Guys are as confusing as ever, or perhaps women are just made that way where we want there to be mind games and intrigue, and we honestly put them there for ourselves, even though sub conciously we know better. I feel like a fool in this department, but hey, I’m learning.
It doesn’t help that I change my mind so often about things. Even the smallest things. It makes me worry I’ll never fall in love, never have a long relationship. I get bored very easily. I get turned off fairly easily. I’m working on these traits, so hopefully that leaves room.

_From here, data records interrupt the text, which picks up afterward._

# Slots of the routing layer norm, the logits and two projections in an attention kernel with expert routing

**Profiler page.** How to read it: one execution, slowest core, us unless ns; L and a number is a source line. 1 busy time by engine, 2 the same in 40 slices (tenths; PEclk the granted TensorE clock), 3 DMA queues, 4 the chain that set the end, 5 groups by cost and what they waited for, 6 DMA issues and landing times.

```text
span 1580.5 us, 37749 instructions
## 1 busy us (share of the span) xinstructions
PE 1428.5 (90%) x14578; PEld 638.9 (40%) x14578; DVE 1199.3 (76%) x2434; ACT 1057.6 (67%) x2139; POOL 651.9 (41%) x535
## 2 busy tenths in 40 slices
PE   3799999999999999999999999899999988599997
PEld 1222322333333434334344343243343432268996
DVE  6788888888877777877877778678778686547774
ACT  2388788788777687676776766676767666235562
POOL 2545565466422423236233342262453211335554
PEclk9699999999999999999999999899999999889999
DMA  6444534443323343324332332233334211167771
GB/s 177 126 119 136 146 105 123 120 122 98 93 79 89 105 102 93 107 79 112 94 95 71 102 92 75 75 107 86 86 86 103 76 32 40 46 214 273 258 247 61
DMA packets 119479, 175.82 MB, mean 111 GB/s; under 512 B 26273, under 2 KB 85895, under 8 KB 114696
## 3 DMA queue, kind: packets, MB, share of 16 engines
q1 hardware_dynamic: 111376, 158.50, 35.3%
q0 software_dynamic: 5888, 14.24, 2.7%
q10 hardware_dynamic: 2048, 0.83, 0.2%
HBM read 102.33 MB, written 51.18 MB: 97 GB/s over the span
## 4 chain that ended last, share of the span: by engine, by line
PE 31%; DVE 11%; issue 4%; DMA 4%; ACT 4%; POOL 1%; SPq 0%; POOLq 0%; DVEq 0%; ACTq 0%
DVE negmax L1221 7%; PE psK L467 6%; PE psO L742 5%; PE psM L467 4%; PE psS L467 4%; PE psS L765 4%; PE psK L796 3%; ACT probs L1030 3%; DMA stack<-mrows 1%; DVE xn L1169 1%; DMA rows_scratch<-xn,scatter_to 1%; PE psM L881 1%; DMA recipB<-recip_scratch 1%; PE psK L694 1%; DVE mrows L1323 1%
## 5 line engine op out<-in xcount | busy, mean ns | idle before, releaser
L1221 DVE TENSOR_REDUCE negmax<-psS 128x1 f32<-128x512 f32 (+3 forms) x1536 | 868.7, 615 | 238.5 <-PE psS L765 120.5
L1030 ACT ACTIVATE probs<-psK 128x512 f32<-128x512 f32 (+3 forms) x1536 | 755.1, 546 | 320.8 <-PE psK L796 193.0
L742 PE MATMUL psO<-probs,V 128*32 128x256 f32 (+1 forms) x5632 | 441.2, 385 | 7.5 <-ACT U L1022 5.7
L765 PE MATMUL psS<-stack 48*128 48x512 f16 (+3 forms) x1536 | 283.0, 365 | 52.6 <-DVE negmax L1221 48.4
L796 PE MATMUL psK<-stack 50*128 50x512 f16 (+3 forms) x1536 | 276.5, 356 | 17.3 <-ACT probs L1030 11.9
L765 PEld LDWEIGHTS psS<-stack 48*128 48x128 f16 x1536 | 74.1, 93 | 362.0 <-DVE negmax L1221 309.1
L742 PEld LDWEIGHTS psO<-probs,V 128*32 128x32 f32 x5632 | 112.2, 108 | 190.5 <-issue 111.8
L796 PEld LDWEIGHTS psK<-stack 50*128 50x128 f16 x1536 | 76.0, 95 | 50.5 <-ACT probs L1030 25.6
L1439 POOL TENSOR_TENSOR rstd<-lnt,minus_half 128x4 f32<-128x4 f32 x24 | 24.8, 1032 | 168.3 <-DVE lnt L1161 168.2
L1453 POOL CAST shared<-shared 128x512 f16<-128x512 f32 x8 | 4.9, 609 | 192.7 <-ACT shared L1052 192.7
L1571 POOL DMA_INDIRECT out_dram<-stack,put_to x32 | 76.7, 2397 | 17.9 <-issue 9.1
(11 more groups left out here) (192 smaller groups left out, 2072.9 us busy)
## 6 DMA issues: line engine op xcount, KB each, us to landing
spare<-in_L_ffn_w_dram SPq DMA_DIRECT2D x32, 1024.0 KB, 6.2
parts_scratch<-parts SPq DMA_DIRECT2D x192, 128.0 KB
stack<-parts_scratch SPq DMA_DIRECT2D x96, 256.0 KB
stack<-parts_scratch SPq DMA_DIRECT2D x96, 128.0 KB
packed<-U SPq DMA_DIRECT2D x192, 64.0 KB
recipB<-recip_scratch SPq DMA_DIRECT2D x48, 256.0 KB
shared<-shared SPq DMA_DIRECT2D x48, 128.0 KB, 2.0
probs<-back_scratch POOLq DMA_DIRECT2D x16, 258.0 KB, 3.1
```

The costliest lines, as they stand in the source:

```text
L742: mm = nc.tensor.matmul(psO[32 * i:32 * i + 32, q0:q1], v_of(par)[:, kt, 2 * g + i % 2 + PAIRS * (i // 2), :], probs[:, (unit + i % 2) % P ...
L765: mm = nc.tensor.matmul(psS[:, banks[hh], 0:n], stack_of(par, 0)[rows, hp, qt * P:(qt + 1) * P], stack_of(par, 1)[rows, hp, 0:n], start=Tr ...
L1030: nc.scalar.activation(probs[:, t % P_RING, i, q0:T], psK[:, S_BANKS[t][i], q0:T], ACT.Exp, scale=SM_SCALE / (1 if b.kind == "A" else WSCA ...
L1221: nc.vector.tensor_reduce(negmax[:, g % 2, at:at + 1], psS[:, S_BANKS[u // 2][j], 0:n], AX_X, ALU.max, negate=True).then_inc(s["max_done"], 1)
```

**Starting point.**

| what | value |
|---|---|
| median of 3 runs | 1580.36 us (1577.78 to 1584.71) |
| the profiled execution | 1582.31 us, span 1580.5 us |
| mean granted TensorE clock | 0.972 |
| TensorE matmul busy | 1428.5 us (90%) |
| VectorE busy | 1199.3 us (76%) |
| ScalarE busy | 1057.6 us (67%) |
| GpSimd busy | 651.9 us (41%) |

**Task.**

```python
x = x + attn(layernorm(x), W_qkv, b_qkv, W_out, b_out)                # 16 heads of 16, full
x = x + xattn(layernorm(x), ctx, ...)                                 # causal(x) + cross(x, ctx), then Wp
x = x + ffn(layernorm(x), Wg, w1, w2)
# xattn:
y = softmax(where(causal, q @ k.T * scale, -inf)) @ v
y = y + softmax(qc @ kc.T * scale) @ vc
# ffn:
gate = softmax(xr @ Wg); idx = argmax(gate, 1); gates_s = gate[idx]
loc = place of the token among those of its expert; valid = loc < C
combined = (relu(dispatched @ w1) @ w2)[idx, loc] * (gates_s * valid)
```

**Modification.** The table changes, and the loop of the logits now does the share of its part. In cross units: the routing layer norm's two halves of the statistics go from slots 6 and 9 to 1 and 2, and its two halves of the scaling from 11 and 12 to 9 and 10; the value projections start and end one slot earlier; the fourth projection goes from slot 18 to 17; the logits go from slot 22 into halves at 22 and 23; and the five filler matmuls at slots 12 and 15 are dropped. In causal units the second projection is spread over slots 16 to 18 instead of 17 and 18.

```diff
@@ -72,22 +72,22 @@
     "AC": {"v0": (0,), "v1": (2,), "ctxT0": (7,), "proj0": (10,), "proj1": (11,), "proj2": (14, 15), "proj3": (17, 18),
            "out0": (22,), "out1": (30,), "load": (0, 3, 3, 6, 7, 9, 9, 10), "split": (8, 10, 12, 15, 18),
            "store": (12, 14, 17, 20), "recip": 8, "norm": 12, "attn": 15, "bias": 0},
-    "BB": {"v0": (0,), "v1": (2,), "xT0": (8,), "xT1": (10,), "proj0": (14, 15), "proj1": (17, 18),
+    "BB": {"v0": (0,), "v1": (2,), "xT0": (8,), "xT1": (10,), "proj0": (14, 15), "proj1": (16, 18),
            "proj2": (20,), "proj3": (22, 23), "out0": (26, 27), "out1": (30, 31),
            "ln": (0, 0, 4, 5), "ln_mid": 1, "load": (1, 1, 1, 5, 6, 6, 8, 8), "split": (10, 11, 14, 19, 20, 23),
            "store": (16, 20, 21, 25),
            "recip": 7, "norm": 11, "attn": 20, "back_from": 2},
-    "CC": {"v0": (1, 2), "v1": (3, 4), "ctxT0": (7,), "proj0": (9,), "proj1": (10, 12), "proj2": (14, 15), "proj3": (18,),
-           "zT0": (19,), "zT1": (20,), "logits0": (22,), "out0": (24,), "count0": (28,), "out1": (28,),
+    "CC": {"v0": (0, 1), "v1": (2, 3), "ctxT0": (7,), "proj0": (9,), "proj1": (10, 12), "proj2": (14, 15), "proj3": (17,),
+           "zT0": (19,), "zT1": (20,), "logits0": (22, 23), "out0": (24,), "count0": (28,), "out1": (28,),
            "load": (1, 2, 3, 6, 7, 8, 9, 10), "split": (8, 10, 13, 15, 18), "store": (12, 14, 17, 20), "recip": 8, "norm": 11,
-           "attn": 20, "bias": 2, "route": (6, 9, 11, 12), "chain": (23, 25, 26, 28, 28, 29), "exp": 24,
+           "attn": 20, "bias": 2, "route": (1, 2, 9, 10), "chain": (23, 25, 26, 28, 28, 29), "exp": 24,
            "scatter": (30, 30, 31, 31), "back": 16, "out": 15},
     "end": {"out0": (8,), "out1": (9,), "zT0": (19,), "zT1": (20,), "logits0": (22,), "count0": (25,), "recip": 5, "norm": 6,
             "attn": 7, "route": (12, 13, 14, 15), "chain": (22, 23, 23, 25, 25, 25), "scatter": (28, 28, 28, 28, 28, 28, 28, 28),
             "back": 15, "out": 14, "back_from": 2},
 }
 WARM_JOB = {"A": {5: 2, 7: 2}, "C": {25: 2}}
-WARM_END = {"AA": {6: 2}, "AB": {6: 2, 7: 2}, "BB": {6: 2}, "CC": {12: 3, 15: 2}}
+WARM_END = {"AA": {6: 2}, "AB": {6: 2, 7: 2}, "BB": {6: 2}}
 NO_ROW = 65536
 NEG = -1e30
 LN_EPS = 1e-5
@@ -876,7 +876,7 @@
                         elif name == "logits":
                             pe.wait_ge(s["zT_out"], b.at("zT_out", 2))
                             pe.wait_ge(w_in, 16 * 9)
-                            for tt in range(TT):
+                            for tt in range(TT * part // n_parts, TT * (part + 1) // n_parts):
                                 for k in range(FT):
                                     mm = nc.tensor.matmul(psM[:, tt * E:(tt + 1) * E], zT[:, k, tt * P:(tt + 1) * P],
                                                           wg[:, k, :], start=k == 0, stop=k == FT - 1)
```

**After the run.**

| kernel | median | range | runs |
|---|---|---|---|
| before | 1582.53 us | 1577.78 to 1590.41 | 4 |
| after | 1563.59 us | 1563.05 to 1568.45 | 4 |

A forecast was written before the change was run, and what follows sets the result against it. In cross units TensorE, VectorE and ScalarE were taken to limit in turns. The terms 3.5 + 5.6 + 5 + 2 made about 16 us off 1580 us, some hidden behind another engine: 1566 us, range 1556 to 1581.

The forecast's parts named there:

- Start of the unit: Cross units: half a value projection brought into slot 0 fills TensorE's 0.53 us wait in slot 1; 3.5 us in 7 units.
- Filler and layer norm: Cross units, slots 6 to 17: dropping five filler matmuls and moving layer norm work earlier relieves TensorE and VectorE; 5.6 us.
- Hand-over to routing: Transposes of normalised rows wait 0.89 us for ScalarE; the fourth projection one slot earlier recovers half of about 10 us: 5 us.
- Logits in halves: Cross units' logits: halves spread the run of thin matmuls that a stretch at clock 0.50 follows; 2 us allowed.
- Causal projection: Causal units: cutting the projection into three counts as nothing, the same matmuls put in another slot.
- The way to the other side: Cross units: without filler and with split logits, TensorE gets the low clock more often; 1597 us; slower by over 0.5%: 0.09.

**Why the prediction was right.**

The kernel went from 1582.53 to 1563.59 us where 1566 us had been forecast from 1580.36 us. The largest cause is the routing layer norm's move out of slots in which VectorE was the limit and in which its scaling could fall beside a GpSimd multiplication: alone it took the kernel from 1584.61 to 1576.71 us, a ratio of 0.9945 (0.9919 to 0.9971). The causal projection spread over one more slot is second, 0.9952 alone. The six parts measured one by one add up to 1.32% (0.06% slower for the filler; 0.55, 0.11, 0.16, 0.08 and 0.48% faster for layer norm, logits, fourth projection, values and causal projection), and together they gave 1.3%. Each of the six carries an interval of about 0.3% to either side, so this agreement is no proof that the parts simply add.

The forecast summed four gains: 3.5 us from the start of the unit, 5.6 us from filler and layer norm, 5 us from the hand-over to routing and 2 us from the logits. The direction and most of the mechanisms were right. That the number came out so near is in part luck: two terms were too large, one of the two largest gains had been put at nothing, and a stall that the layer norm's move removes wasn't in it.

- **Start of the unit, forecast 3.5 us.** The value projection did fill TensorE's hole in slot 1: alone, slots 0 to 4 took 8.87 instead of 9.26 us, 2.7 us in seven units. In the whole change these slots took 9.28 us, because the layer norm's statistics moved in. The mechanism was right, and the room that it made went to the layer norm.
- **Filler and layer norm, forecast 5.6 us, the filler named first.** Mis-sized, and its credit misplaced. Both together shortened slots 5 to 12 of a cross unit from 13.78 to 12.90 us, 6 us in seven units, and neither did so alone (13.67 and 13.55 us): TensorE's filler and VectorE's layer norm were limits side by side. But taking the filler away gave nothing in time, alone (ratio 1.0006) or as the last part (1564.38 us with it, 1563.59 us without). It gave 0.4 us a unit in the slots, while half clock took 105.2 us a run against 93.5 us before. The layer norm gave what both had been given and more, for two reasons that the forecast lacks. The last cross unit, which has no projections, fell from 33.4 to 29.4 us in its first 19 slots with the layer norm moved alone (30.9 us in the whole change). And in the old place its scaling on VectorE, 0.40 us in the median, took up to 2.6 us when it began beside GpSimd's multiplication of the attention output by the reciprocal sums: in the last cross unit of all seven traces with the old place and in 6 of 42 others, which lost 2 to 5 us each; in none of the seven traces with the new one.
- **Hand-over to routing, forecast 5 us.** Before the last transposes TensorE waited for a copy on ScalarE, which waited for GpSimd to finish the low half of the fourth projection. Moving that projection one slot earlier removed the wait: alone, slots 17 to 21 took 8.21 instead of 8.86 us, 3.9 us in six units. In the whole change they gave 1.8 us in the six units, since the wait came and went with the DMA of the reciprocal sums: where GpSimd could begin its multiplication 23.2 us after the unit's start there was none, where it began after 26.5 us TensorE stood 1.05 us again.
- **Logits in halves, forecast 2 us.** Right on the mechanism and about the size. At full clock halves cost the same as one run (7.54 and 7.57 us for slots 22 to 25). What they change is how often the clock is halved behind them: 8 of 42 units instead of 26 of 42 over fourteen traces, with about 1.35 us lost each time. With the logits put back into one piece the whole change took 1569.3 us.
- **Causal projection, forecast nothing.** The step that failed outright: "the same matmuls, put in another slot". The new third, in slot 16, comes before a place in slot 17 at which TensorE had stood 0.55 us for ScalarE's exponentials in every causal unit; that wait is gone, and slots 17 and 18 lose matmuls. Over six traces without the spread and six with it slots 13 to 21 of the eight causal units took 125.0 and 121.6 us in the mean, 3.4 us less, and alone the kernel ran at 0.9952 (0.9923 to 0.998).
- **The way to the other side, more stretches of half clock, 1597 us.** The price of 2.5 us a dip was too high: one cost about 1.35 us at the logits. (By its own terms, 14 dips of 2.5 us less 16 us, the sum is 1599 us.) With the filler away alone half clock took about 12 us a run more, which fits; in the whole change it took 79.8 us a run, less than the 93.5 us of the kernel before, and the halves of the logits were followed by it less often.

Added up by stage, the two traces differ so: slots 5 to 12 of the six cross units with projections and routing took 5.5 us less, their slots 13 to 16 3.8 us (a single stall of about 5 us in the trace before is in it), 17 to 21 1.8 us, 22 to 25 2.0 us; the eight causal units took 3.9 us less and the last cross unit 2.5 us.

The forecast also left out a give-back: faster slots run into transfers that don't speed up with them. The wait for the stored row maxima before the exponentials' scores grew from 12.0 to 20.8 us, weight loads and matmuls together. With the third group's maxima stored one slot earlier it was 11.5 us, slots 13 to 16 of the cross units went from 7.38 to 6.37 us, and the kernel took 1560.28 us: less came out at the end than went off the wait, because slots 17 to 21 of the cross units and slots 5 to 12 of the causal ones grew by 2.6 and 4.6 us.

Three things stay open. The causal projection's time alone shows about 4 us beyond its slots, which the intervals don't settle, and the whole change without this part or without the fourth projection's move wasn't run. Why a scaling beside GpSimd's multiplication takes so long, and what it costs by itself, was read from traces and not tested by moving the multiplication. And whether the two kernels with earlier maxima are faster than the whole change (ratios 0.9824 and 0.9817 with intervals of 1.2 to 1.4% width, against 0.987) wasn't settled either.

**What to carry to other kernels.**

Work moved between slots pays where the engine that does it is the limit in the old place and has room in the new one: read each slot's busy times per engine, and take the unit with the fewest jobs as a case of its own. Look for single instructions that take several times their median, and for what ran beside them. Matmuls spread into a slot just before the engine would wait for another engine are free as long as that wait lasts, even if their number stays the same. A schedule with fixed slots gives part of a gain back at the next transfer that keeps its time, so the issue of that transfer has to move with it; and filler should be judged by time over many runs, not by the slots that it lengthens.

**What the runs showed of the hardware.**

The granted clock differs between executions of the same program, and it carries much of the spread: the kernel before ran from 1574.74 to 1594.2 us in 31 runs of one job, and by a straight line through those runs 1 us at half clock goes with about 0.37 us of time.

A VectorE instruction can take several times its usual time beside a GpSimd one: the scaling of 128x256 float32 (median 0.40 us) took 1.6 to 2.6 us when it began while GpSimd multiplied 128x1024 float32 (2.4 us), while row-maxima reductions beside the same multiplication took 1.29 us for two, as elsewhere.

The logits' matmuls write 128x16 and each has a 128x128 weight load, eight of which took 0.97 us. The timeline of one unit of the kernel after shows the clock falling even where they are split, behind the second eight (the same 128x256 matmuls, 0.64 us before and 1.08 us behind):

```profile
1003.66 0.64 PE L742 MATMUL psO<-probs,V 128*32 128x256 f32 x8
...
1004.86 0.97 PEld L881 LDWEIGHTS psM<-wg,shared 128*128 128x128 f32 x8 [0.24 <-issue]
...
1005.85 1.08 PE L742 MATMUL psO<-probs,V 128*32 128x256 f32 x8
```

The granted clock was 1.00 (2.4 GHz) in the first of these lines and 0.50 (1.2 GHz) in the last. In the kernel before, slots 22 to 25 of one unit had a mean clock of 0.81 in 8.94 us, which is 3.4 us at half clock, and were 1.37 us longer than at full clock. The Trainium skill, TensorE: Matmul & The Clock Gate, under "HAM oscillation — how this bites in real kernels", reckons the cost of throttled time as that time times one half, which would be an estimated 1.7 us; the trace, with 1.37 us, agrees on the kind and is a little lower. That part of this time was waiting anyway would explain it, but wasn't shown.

Moving in still not complete. Cassy didn’t have her stuff moved out so it was a CHAOTIC mess here last night. I was able to move a lot of stuff around, so right now it’s not so bad. I still have a car chalk full. My stepdad and grandpa came to help. I kept trying to get my grandpa to slow down; he was panting at one point and I physically, but gently, moved him to the couch. He even cut himself; it was ridiculous how upset I was. Brett even came to fulfill his promise to help me move. I was touched by that. He’s a great friend. Too bad he could never be more. 🙁 Stupid girls always win it seems like… Martha’s boyfriend didn’t help a smidge. I dont care for him; but I dont think I’ll have to see him much, thank god.
Gwyn came over so we could rehearse our scene a bit. we go on tuesday. This marks my last scene. We’re doing Proof. I did Proof with Matt on my first scene, him playing Hal and I playing Catherine. Now I’m playing her sister, Claire. It’s a fun scene, there’s a lot we can do with it. I’m finally working with a girl, so that’s interesting. I’d rather be working on Fool For Love with my second scene partner, Ryan. ;P My third scene went mediocre; I thought Ron and I would do amazing. But I still feel uncomfortable with older men, and we just didn’t put the effort like we should have. He is giving more effort to Amber, and that’s pissing me off. Where the hell was that with me? He insisted on being my partner, what gives? (No, I’m not a lousy scene partner. Matt said I was fine, and Ryan said I was amazing.)